Implications of Ghostery acquisition

by greg on January 21, 2010

A couple of days ago, the regulatory compliance firm Better Advertising announced that it had acquired the web-bug-tracking Firefox addon Ghostery. It got mentioned in a couple places but was under-discussed, given its potential importance.

Ghostery as a Firefox extension is important because it has an opt-in database of web bug usage, collected from its users. That plus users’ ability to selectively block web bugs creates interesting opportunities for community pressure – opportunities that more scorched-earth extensions like AdBlock lack. People that block all advertising are useless; people that selectively block advertising are worth monitoring closely. (I touched on this earlier here.)
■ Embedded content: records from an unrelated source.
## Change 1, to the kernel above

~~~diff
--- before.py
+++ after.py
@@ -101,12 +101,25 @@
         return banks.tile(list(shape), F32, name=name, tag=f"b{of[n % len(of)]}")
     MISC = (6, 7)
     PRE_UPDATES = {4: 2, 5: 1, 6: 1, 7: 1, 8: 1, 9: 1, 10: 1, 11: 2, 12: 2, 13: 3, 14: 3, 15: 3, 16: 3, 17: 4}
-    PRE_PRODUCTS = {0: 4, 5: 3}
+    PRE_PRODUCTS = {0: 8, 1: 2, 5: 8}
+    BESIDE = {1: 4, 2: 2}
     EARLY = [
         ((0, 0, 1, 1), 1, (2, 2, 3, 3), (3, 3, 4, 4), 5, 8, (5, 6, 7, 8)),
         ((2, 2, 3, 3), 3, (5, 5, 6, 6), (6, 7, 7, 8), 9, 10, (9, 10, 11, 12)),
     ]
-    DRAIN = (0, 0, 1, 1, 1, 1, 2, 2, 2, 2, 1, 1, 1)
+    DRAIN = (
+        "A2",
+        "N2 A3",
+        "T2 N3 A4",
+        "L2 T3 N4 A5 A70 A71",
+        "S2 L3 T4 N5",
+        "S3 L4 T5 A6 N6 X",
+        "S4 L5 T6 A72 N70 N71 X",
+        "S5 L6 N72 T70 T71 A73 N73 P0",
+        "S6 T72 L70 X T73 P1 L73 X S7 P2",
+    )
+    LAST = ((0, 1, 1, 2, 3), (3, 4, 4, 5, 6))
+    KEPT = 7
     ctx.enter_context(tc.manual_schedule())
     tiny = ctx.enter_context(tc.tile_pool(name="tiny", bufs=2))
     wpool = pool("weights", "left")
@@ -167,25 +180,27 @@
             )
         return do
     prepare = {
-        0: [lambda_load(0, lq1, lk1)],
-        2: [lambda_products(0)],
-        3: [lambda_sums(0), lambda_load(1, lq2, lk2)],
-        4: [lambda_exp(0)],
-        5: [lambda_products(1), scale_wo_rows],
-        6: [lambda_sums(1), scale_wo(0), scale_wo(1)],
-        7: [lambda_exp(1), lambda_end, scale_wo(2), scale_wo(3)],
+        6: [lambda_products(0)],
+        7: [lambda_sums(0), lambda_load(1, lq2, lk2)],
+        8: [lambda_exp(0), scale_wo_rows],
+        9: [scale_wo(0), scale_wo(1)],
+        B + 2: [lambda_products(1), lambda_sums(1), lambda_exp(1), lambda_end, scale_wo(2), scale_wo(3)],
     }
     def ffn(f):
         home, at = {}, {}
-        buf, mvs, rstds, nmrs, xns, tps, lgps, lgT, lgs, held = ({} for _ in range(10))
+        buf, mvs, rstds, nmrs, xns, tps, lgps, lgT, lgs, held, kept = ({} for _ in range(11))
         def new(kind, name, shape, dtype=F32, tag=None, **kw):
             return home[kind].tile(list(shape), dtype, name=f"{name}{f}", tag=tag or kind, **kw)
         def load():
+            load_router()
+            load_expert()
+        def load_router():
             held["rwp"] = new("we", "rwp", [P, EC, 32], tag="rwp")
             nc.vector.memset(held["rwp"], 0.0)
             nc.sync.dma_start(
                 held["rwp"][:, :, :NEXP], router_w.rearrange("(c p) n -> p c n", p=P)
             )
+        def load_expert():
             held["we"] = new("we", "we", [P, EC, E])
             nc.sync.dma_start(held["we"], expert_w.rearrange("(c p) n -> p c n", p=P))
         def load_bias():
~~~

Better Advertising as a company is important because it’s on the unpopular side of a popular bet – whether the government’s going to regulate online advertising or not. Most companies have been operating like they wouldn’t; it increasingly looks like it will. Should government regulation occur (I’ve called this ‘the adpocalypse‘ before, given the amount of technical effort that could be wiped out), Better Advertising’s in a great position to profit.

Together, Better Advertising+Ghostery can act as a direct conduit between the end users and the online advertising industry – connecting the acted upon and the actors. It’s a big open question which group will influence the other more, and who Better Advertising will favor – while they don’t have a business model yet, it’s likely that the advertising industry will pay their bills. But if they do it right, installing Ghostery and selectively making blocking decisions could have a direct impact on the practices of the ad industry as a whole. That’s something new.

{ 2 comments… read them below or add one }

Kelly Hwang May 3, 2010 at 9:50 am

Greg, interesting post! You’re spot on re: the lack of coverage on the ghostery acquisition by mainstream tech blogs. Curious your thoughts on how these regulations will play out in the mobile space and who building BA+Ghostery for the mobile device?

greg May 4, 2010 at 1:26 pm

Hey, Kelly. If the Boucher bill posted up in draft form today is any indication, mobile will initially be lumped under a set of ‘internet’ regulations that don’t fit it perfectly. Eventually more refined regulations will emerge, but this will take a while. In the meantime, mobile companies will try and comply with the existing regulations as best they can, to the extent they can, with a zeal correlated with the FTC’s zeal for enforcement.

A Better Advertising for mobile would be very difficult to implement due to the various restrictions imposed by each platform. You’d have to partner with the platform providers in certain cases just to get the access you’d need – good luck with that. However, I believe it’s doable for Android.